Milhares pediram justiça por Odair
Afrodescendentes ergueram-se e tomaram a palavra numa manifestação combativa e pacífica
REPORTAGEM – NSF na Avenida da Liberdade – Lisboa
O desfile de manifestantes bem organizado, protegido pelos seus próprios cordões de segurança, desceu a Avenida da Liberdade a partir do Marquês de Pombal com uma presença muito discreta da polícia nas proximidades e com uma dominante no cortejo que finalizou o seu percurso nos Restauradores, a exigência de “Justiça por Odair”.
Gritadas com muita energia e até com alguma raiva as palavras de ordem misturavam com muita frequência a língua portuguesa e o crioulo e transformavam a manifestação, para além do ato político reivindicativo, numa expressão viva da multiculturalidade que enriquece a identidade híbrida dos portugueses de hoje, sejam quais forem as suas raízes.
A adaptação do slogan omnipresente em todas as ações de rua desde o 25 de Abril na Avenida da Liberdade “O povo unido jamais será vencido” para “Os bairros unidos jamais serão vencidos” reforçou a união dos milhares de participantes que na sua grande maioria tinha ligações aos bairros da periferia de Lisboa e dos concelhos limítrofes de Loures, Amadora, Cascais e Sintra.
Apesar do foco ter sido Odair e a urgência de ser feita justiça, outros temas foram abordados pelos grupos e organizações que desfilaram na Avenida tendo sido novidade a emergência de temas anticoloniais e a relação entre racismo e colonialismo que injetou uma forte dose política e histórica ao teor reivindicativo do evento.

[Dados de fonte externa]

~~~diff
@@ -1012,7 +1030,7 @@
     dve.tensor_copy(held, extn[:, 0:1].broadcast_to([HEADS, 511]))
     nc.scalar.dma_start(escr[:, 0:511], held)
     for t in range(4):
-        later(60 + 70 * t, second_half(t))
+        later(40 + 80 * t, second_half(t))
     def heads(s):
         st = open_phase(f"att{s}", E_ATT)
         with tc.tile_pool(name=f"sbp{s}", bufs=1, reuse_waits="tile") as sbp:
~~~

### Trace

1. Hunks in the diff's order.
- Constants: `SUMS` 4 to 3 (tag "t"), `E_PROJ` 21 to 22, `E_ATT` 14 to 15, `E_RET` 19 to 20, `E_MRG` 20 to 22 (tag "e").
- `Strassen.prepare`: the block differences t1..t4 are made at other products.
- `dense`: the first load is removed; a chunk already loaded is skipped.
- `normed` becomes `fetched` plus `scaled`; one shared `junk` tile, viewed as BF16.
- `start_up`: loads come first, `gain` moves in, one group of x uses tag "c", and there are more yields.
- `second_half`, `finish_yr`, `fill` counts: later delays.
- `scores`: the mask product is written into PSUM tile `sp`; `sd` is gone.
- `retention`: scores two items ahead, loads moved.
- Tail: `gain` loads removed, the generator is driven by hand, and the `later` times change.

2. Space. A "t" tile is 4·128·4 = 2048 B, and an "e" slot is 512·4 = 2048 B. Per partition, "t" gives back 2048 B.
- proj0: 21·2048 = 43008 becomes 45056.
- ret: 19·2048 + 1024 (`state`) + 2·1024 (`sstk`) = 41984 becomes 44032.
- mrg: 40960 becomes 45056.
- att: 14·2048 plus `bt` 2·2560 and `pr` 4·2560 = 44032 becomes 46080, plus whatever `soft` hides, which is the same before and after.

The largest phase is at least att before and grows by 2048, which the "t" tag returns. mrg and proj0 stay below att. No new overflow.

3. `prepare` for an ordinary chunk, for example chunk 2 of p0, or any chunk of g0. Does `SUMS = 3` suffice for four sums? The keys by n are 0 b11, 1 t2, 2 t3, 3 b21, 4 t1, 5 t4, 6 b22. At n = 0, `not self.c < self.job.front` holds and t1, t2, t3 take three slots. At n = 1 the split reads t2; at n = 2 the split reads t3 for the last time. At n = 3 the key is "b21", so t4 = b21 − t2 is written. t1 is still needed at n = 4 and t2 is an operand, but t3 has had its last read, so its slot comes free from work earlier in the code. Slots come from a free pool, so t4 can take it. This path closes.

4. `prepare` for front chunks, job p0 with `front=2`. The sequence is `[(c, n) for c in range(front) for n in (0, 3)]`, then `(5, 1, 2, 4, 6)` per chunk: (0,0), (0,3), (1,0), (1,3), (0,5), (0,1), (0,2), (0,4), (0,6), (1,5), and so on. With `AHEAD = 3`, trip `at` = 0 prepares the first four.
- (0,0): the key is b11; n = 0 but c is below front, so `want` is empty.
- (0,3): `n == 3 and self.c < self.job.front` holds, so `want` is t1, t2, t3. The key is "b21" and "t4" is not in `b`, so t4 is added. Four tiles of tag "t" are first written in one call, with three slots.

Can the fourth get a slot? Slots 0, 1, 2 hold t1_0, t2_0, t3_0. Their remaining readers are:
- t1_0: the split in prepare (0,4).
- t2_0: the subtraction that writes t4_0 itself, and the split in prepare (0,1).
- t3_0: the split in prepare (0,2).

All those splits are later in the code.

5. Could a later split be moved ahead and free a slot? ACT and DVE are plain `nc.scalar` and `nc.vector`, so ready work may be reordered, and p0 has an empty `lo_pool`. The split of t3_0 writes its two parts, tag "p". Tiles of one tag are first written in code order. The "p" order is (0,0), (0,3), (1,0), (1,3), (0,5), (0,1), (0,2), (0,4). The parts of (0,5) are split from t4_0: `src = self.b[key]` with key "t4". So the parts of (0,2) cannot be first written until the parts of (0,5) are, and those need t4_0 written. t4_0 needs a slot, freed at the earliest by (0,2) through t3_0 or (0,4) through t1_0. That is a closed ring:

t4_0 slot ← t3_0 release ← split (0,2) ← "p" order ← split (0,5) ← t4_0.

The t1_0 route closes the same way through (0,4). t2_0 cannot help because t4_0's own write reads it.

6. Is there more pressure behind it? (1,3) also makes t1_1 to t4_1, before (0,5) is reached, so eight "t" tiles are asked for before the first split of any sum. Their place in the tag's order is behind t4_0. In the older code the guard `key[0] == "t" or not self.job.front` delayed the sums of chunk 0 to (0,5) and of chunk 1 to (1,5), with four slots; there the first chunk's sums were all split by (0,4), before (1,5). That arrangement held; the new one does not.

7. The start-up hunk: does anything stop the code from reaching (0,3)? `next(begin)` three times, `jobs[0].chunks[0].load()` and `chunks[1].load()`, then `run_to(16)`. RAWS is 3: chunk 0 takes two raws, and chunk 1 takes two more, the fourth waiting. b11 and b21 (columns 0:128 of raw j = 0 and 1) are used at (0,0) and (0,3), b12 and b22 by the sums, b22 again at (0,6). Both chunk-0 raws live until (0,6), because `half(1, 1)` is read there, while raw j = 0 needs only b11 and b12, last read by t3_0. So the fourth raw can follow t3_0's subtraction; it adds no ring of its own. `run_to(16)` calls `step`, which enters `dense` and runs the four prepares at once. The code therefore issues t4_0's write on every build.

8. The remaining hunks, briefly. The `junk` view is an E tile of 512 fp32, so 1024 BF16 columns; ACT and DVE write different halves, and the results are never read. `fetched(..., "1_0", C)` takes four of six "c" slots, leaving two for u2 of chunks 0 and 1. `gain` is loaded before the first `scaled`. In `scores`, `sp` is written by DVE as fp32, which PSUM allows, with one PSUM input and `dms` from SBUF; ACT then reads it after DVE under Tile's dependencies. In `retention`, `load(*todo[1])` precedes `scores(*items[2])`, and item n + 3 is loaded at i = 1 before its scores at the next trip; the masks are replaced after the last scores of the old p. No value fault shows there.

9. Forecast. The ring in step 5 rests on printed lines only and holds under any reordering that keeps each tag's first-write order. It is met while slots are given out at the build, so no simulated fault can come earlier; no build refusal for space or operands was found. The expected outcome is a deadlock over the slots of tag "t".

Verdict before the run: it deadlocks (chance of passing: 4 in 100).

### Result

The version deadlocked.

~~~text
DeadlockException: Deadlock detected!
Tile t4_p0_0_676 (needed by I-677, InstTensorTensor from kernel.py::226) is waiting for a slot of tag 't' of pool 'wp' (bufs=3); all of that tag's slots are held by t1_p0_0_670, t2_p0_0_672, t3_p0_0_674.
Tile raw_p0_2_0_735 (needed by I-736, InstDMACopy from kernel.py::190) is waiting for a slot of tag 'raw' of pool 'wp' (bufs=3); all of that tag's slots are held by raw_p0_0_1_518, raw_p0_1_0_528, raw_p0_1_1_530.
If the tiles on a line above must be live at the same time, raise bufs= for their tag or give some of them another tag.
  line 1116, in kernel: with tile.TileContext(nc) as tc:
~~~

Nesta matéria terá sido aberta a caixa de pandora sobre as razões profundas de algumas matérias-tabu como o racismo que sempre foram limitadas no debate público à cor da pele e aos comportamentos segregadores causados pelas diferenças de hábitos e costumes.

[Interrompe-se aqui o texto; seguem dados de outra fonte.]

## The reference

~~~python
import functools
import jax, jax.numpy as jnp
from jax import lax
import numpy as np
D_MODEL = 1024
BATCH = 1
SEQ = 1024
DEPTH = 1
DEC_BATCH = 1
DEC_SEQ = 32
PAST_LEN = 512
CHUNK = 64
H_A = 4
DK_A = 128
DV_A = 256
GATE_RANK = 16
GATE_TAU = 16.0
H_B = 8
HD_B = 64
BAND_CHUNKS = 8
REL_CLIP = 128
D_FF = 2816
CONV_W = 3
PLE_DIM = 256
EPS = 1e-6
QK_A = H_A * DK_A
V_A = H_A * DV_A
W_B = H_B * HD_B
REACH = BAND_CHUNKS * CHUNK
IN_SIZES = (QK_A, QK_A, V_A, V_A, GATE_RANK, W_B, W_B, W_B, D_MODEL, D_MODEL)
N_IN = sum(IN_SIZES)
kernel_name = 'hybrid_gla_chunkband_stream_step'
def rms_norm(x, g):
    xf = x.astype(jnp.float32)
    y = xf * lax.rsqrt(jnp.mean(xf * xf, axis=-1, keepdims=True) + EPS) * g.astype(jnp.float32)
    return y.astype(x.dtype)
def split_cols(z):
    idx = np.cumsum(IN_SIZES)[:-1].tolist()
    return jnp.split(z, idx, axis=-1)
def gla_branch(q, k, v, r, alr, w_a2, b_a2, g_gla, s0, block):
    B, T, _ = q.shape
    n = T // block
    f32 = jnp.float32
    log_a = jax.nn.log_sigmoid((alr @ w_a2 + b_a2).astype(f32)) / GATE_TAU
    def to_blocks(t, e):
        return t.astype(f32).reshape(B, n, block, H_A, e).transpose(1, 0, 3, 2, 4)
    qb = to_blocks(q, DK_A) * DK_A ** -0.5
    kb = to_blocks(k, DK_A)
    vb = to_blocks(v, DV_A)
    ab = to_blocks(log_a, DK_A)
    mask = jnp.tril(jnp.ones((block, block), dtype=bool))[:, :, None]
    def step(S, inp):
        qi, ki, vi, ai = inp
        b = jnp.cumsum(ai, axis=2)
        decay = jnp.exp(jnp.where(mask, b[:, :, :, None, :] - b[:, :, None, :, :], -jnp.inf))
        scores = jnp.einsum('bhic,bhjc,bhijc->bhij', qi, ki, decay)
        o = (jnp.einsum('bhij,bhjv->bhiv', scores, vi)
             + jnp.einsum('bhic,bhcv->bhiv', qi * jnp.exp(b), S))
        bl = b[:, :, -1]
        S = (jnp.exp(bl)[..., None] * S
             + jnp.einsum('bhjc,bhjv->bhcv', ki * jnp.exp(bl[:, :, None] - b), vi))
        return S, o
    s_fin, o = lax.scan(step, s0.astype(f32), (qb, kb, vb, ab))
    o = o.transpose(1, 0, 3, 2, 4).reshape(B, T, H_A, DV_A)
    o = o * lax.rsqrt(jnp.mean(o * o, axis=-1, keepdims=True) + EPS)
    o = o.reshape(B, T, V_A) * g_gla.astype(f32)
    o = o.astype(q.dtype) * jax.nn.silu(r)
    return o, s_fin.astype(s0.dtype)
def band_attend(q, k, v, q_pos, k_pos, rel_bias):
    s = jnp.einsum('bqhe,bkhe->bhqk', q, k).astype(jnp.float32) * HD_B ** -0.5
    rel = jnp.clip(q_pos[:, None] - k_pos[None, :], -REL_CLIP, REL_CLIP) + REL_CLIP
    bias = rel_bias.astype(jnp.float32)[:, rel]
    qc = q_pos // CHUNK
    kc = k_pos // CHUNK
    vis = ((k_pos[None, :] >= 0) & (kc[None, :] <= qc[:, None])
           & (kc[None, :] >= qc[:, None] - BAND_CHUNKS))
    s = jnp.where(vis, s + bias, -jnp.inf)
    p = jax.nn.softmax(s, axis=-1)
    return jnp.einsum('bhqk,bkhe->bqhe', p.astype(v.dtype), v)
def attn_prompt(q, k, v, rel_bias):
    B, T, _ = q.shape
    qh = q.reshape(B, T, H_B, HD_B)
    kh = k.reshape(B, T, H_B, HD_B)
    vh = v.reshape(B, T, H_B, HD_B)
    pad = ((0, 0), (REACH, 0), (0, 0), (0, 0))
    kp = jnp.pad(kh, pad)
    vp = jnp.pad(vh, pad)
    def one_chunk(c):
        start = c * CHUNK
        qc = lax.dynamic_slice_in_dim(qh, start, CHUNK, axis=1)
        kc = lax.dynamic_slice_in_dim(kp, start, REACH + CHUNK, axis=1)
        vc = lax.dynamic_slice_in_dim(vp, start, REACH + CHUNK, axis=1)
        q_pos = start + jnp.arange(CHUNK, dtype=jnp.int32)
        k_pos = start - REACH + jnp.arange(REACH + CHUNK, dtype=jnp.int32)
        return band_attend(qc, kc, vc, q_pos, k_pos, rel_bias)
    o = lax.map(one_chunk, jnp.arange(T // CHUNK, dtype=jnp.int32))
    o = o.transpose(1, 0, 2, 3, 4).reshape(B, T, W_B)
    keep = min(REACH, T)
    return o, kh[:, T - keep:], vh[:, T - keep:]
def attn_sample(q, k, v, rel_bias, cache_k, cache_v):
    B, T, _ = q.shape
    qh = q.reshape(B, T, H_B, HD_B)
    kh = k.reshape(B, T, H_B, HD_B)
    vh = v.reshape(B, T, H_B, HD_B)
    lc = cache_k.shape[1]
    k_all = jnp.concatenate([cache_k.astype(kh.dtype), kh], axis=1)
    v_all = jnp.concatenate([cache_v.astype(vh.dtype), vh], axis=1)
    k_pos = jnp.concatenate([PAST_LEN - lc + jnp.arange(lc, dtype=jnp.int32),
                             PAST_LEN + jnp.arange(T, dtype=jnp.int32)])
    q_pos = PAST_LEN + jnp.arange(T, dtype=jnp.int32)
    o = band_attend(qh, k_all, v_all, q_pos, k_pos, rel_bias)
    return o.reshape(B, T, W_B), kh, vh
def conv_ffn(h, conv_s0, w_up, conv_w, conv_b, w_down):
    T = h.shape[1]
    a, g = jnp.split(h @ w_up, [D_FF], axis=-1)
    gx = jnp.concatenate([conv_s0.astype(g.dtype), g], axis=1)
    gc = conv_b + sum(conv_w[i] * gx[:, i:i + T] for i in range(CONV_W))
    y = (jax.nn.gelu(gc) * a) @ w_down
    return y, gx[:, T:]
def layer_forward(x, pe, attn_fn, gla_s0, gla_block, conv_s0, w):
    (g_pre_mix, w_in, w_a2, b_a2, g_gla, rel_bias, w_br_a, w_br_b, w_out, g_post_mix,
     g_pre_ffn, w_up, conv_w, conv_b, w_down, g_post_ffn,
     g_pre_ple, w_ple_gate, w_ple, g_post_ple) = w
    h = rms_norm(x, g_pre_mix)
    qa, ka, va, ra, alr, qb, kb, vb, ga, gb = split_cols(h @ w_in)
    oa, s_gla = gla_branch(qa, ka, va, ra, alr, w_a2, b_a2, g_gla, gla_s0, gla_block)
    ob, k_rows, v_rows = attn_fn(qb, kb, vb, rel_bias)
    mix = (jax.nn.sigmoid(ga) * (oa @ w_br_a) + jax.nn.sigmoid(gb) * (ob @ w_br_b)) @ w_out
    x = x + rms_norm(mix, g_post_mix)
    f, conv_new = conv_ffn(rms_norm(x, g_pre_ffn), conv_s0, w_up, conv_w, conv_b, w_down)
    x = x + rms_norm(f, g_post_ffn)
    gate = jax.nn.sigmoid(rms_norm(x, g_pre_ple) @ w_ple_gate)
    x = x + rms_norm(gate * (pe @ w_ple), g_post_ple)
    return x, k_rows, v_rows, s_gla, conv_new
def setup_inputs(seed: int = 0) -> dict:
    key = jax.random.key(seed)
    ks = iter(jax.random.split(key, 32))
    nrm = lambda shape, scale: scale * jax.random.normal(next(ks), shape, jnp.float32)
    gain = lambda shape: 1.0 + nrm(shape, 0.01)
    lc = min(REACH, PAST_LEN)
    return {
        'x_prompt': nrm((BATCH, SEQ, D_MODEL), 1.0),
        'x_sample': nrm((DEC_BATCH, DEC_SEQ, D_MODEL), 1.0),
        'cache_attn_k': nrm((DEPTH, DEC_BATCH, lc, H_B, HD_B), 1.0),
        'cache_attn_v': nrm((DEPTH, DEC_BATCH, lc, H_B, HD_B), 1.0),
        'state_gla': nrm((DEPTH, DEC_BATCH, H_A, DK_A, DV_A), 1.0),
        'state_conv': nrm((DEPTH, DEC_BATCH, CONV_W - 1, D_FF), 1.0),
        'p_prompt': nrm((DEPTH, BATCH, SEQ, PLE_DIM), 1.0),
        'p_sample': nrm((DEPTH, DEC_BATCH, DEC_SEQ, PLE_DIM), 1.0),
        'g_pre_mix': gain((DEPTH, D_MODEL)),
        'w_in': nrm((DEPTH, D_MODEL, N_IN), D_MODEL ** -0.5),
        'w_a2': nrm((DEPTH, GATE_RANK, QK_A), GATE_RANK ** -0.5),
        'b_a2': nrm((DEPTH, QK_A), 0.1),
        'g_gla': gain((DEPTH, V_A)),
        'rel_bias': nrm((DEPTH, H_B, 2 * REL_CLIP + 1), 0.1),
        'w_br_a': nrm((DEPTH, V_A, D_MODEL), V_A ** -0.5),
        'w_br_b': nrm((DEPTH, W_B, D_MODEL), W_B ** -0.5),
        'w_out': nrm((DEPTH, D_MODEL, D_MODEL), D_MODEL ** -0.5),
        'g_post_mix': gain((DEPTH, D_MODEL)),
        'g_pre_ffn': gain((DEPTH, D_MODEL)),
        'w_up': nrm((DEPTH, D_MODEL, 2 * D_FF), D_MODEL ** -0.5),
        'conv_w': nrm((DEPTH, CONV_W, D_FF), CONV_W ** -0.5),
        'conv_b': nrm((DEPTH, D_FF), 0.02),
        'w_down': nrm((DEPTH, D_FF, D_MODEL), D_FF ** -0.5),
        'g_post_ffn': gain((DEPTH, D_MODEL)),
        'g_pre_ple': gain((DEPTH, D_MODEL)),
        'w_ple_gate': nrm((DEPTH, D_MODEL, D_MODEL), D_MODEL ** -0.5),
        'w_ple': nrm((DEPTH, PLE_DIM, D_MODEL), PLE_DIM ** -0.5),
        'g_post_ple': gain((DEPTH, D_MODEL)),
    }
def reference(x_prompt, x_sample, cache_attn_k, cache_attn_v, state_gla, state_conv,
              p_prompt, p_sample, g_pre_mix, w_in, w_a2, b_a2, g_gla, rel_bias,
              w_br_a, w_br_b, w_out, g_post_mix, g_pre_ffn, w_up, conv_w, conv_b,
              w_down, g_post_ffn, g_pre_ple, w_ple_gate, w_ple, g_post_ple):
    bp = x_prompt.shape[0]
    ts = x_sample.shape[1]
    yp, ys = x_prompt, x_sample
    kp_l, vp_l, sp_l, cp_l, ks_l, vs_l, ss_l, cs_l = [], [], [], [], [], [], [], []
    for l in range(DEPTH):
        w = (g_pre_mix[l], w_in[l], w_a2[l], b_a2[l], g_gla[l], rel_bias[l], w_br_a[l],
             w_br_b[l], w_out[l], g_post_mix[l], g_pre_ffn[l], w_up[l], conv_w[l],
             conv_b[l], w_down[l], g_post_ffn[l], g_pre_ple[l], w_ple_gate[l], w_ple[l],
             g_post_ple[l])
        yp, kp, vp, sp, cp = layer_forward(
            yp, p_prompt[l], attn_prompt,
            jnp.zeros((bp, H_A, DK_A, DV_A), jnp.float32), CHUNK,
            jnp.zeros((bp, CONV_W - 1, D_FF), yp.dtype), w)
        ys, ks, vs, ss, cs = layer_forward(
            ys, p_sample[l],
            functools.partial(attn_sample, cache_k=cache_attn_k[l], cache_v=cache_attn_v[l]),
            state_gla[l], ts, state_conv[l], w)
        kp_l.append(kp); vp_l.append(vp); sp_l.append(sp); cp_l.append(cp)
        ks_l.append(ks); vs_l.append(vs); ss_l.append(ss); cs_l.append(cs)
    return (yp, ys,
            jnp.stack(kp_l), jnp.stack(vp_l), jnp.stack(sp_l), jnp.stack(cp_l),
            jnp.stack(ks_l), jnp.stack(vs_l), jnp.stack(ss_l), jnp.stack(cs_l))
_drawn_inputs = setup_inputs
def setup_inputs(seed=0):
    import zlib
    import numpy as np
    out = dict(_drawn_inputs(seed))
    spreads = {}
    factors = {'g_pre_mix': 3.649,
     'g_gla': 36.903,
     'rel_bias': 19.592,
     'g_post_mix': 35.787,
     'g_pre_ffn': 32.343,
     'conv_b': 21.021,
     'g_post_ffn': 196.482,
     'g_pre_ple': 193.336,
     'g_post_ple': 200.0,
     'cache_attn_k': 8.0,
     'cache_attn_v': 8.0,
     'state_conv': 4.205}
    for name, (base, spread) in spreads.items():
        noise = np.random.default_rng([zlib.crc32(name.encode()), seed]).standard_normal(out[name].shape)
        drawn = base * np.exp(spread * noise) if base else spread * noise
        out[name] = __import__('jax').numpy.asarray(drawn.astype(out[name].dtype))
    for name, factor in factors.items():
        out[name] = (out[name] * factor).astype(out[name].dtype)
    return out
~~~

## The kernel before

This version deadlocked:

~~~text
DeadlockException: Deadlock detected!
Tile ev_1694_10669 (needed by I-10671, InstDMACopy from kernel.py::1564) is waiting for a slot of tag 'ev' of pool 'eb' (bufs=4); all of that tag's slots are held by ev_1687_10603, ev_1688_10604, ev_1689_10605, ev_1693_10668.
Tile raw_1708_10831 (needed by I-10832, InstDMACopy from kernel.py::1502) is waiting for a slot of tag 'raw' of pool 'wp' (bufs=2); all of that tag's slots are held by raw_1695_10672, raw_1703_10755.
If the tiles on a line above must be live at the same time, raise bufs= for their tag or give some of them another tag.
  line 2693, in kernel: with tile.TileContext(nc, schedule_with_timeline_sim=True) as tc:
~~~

Assim, no futuro, dos bairros poderão vir interpelações inquietantes que poderão provocar tensões que certamente não serão atenuadas com uns programazinhos sociais com vocação normalizadora e disciplinadora como já aconteceu no passado.
O desafio de criar comunidade vai exigir honestidade e frontalidade. As relações paternalistas de uns e de faz-de-conta de outros devem ser finalmente colocadas no seu lugar, ou seja, no caixote do lixo, em nome das relações entre portugueses, que somos e que continuaremos a ser.